The Times reported Davie taking the moral high ground on Friday: “(as) editor in chief of the BBC, I think one of our founding principles is impartiality and that’s what I’m delivering on.” However, over the weekend, support within the corporation rank-and-file seemed to move toward Lineker. Davie, who had been in Washington, flew back to London for crisis meetings to head off what was rapidly becoming an internal revolt.
Lineker has had several run-ins with the BBC over tweeting his political views. Last year the corporation found he had breached social media guidelines over a tweet about Conservative Party donations. Curiously, that ruling was at odds with one in 2018 when The Sun called for his head over a Brexit tweet. Then, a BBC spokesperson said: “Gary is not involved in any news or political output for the BBC and as such, any expression of his personal political views does not affect the BBC’s impartiality.”

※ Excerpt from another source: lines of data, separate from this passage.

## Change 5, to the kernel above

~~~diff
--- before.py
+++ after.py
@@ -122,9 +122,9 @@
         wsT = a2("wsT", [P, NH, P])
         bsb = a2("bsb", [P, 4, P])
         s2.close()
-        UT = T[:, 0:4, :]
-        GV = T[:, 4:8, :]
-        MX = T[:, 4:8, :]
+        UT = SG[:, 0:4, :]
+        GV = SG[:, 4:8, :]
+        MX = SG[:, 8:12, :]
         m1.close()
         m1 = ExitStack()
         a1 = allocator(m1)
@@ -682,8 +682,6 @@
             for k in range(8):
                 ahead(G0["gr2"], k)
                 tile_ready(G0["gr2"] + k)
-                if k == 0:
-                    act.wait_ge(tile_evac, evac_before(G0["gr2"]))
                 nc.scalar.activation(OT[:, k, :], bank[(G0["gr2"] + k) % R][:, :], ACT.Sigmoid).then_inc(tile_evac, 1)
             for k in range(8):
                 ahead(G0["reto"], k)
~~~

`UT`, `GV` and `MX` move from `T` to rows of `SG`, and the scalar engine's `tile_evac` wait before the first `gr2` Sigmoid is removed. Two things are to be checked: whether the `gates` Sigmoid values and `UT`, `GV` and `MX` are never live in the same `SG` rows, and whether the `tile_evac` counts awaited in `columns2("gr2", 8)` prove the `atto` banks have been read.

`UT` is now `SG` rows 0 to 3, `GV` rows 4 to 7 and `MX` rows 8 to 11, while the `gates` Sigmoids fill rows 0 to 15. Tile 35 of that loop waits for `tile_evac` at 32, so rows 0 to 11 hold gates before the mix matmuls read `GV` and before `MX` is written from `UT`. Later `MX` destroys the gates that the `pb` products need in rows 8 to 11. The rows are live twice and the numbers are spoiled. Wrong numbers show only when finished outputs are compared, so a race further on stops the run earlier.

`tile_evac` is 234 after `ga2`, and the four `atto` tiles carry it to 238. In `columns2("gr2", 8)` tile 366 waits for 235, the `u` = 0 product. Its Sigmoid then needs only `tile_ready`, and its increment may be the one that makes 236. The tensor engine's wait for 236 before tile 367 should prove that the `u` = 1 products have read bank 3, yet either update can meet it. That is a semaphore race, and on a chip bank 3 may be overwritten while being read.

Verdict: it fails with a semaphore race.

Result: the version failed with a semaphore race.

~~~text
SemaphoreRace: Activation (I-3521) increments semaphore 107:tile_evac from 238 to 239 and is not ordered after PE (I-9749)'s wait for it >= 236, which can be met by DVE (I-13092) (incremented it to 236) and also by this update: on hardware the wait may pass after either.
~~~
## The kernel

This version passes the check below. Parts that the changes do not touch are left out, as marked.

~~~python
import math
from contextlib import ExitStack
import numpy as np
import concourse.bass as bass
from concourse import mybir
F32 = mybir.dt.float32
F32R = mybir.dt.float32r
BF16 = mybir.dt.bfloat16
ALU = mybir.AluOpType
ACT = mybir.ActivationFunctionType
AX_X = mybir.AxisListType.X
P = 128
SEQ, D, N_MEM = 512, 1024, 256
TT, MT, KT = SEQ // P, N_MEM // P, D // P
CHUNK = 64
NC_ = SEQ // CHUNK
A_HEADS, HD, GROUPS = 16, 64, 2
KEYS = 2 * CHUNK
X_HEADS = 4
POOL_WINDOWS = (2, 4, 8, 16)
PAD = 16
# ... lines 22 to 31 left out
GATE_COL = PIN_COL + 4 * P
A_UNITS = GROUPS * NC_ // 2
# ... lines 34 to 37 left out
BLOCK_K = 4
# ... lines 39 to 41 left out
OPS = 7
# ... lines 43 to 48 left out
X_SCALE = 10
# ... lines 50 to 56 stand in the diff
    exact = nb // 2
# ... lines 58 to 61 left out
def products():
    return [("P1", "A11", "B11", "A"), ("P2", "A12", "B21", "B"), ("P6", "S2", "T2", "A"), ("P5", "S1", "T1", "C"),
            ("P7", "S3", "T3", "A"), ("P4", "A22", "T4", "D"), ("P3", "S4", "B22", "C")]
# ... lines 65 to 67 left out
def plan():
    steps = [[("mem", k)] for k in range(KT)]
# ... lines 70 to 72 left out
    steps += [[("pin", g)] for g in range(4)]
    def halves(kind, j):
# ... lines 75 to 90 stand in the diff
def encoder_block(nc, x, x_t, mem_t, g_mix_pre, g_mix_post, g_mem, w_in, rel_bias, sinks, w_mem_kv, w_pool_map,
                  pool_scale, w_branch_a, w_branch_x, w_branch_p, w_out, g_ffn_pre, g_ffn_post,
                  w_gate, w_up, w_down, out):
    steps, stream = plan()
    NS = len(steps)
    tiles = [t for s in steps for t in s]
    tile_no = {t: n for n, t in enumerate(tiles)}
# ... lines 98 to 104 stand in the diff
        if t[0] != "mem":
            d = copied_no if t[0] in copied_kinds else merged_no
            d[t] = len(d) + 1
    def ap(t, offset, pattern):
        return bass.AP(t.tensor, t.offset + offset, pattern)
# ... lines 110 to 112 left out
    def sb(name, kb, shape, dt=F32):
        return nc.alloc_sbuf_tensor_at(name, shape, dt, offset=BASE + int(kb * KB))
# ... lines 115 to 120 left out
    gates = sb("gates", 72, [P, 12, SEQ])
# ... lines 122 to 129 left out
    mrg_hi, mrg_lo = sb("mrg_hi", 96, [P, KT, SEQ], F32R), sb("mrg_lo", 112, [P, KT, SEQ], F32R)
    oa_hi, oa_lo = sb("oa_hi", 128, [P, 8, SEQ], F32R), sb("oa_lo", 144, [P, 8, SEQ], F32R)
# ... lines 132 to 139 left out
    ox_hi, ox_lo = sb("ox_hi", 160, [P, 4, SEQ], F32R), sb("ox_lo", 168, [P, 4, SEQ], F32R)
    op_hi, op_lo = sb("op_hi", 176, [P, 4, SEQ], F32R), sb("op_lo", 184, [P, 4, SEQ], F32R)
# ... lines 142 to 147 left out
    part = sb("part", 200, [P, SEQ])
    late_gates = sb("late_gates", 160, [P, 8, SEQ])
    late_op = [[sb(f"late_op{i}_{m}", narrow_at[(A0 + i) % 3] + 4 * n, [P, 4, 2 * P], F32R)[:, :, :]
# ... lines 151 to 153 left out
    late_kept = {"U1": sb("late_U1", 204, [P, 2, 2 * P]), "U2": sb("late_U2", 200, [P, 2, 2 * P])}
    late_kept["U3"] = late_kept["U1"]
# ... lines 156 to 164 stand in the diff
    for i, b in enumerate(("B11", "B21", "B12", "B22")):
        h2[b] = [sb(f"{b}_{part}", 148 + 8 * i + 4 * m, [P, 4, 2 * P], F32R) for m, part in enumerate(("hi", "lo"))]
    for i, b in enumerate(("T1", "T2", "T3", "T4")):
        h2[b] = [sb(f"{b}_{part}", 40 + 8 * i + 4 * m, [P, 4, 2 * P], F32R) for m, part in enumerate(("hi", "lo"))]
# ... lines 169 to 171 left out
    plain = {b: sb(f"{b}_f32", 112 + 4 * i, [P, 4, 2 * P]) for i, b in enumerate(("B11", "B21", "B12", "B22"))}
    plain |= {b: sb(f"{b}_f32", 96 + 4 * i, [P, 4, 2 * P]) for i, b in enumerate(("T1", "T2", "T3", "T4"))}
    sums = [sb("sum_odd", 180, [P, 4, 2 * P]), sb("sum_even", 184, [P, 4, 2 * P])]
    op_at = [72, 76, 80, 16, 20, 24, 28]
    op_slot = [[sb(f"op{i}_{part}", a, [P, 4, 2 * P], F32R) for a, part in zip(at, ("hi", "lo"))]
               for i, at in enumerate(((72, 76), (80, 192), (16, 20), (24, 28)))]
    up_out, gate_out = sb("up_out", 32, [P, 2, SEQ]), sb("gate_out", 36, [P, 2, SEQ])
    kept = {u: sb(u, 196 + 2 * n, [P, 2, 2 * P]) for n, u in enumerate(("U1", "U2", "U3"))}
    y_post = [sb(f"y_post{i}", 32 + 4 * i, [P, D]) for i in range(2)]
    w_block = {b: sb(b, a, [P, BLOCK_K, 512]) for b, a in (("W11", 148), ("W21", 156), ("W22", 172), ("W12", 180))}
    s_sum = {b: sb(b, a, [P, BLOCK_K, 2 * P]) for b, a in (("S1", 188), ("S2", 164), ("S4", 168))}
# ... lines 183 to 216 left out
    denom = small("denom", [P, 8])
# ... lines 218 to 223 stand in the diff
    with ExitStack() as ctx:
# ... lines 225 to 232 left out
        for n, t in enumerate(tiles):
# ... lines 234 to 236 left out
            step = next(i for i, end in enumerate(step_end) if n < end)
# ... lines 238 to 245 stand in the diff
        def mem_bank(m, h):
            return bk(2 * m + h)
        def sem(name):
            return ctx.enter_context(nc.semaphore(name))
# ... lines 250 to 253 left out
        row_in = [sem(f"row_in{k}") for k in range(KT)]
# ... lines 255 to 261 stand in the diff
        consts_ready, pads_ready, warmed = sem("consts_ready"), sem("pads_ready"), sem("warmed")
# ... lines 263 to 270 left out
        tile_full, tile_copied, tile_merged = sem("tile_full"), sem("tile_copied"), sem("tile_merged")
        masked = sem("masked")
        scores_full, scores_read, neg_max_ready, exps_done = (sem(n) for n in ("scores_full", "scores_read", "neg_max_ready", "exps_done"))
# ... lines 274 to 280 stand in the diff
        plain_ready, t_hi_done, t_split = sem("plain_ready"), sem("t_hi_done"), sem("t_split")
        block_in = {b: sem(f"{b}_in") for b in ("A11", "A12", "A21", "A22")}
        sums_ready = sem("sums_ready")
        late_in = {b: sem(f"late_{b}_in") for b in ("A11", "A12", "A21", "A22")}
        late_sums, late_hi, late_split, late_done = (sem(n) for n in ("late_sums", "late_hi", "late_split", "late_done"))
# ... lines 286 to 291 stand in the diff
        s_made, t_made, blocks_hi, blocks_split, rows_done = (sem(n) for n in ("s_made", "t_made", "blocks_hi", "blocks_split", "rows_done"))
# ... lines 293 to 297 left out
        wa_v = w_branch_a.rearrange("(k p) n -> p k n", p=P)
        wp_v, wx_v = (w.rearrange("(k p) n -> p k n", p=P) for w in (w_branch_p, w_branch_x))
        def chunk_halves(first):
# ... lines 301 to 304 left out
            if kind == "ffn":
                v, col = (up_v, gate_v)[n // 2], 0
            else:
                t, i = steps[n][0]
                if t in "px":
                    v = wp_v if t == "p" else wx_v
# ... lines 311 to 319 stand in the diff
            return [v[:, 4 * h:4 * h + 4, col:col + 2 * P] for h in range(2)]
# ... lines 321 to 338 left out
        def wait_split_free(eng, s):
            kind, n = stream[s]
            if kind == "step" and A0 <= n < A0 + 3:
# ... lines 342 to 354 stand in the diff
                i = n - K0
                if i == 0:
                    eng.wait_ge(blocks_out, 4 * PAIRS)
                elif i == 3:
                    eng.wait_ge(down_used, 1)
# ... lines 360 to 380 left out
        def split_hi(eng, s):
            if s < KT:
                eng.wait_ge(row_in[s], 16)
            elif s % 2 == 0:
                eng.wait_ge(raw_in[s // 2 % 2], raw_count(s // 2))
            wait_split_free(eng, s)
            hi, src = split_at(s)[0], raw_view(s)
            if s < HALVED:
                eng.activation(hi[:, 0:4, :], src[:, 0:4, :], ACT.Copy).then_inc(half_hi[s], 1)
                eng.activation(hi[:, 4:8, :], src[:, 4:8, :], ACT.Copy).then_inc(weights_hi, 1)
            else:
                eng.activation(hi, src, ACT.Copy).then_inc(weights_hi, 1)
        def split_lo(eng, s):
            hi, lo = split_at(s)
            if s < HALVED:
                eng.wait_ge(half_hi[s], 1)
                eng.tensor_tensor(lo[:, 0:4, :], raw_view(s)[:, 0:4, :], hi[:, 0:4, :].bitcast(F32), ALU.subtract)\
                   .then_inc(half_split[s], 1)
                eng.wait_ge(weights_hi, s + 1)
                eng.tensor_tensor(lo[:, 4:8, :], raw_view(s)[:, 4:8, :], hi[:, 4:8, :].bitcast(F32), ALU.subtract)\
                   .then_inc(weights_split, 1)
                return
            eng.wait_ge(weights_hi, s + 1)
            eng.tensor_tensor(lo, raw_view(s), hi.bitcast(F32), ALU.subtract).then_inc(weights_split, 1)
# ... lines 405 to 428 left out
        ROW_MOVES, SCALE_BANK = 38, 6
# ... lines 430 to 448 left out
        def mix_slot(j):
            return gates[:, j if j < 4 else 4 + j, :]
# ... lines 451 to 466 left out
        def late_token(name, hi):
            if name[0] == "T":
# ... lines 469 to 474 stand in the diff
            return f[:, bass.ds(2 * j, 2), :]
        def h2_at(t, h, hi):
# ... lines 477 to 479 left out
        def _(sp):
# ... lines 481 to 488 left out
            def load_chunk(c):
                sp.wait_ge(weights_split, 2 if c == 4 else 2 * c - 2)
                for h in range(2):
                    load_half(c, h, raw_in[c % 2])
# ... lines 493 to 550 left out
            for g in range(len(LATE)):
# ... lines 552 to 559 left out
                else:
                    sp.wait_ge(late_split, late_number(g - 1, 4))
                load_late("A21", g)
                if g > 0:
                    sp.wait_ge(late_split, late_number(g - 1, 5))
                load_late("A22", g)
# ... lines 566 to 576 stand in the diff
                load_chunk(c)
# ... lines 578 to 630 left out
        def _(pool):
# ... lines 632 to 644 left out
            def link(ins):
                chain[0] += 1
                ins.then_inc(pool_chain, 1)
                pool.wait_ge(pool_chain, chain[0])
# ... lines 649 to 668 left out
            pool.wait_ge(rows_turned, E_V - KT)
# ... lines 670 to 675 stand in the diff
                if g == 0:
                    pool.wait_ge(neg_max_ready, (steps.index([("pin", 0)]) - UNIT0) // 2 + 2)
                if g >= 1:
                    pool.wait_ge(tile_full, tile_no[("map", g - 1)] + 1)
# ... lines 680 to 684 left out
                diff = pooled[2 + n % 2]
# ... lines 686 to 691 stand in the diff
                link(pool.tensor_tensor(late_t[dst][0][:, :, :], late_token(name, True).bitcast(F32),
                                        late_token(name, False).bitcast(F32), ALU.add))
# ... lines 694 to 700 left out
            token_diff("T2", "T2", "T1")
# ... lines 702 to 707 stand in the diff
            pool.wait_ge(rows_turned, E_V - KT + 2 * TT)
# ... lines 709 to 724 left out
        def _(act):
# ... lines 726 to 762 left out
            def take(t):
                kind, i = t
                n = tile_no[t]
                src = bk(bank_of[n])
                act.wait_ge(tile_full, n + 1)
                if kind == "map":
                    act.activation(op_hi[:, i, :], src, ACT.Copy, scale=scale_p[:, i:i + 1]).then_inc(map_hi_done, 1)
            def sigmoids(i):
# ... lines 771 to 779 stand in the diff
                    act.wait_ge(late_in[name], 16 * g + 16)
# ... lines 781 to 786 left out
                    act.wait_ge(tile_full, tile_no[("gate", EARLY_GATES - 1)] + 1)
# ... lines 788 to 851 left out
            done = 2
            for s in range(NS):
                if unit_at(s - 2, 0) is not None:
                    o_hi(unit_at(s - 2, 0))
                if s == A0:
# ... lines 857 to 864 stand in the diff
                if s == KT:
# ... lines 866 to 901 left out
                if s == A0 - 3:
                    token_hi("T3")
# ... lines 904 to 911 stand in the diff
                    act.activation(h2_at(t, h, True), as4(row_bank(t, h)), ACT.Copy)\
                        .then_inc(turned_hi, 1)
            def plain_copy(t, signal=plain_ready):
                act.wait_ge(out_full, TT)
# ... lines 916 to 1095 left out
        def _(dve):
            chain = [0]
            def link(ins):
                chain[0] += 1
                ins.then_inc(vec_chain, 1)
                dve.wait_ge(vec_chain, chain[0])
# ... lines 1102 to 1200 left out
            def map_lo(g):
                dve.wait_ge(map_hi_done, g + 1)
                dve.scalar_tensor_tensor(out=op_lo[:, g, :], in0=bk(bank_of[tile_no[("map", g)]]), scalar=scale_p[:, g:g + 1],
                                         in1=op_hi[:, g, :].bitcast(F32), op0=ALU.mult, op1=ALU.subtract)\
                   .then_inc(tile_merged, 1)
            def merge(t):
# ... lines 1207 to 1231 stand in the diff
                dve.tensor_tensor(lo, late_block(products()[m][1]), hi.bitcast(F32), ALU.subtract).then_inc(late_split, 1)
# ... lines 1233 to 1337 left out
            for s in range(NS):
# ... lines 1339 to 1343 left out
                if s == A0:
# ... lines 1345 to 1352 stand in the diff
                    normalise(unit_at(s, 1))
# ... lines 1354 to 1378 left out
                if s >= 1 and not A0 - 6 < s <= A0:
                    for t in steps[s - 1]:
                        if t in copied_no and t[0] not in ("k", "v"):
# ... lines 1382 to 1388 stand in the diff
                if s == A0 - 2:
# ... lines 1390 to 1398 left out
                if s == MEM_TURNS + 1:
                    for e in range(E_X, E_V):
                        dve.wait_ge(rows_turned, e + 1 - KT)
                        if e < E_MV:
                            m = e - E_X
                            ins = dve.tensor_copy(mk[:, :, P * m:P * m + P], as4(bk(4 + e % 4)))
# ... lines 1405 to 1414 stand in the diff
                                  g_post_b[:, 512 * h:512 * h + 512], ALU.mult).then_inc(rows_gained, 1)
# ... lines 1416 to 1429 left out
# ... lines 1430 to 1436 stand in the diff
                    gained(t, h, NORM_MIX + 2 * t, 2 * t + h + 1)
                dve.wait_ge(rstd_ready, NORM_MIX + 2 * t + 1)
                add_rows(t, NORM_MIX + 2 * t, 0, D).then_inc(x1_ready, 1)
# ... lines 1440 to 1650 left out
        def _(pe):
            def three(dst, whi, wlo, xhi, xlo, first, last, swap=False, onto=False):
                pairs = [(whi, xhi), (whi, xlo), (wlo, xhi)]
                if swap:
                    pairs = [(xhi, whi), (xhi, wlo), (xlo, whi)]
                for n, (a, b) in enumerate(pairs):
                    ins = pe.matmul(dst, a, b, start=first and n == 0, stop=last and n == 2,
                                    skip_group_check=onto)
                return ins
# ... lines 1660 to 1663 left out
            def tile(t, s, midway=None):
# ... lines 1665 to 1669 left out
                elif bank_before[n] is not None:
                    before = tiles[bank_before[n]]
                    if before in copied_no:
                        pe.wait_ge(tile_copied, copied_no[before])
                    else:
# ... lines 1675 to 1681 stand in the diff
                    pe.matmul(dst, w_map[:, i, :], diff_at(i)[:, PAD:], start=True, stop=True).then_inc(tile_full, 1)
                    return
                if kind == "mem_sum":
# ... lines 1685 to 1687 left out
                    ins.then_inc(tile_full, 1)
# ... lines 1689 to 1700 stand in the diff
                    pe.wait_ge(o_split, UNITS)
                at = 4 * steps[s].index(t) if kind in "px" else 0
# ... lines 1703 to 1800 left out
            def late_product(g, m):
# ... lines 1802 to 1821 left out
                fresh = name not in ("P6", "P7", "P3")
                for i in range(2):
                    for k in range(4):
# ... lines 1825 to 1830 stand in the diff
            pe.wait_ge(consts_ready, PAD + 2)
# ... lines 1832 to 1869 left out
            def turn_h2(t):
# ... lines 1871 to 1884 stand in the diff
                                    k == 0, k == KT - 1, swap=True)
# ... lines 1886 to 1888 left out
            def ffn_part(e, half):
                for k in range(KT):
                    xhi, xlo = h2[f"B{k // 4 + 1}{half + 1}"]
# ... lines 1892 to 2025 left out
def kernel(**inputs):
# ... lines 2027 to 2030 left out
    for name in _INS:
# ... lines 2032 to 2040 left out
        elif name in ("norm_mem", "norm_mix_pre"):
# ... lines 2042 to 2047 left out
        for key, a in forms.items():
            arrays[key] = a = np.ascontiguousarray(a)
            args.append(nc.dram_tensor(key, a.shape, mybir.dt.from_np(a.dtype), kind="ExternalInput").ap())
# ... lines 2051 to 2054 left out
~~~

The BBC has clear rules that state staff and freelancers who work for BBC News and Current Affairs must not:
- State or reveal publicly how they vote or express support for any political party
- Express a view for or against any policy which is a matter of current party political debate
- Advocate any particular position on a matter of public policy, political or industrial controversy, or any other ‘controversial subject’
- Exhort a change in high-profile public policy
Lineker does not work for BBC News and, although the British taxman is disputing his status as an independent contractor, he has claimed he is not bound by the policy.
Corporation staff outside the news department may well feel last week’s suspension is a worrying example of ‘mission creep’ that could rob them of their personal rights. Hence, they have fallen in behind the presenter.
This morning the BBC reinstated Lineker (in time for the weekend’s FA Cup match) and announced an independent review of its social media policy. Lineker was unrepentant and the issue remains unsettled for now.
So, do people in media have a right to voice their personal opinions on social media?
Let’s bring the question home to New Zealand.
At a fundamental level, the right to freedom of expression is guaranteed under section 14 of the Bill of Rights Act. However, like our other rights under the Act, it is “subject only to such reasonable limits prescribed by law as can be demonstrably justified in a free and democratic society.”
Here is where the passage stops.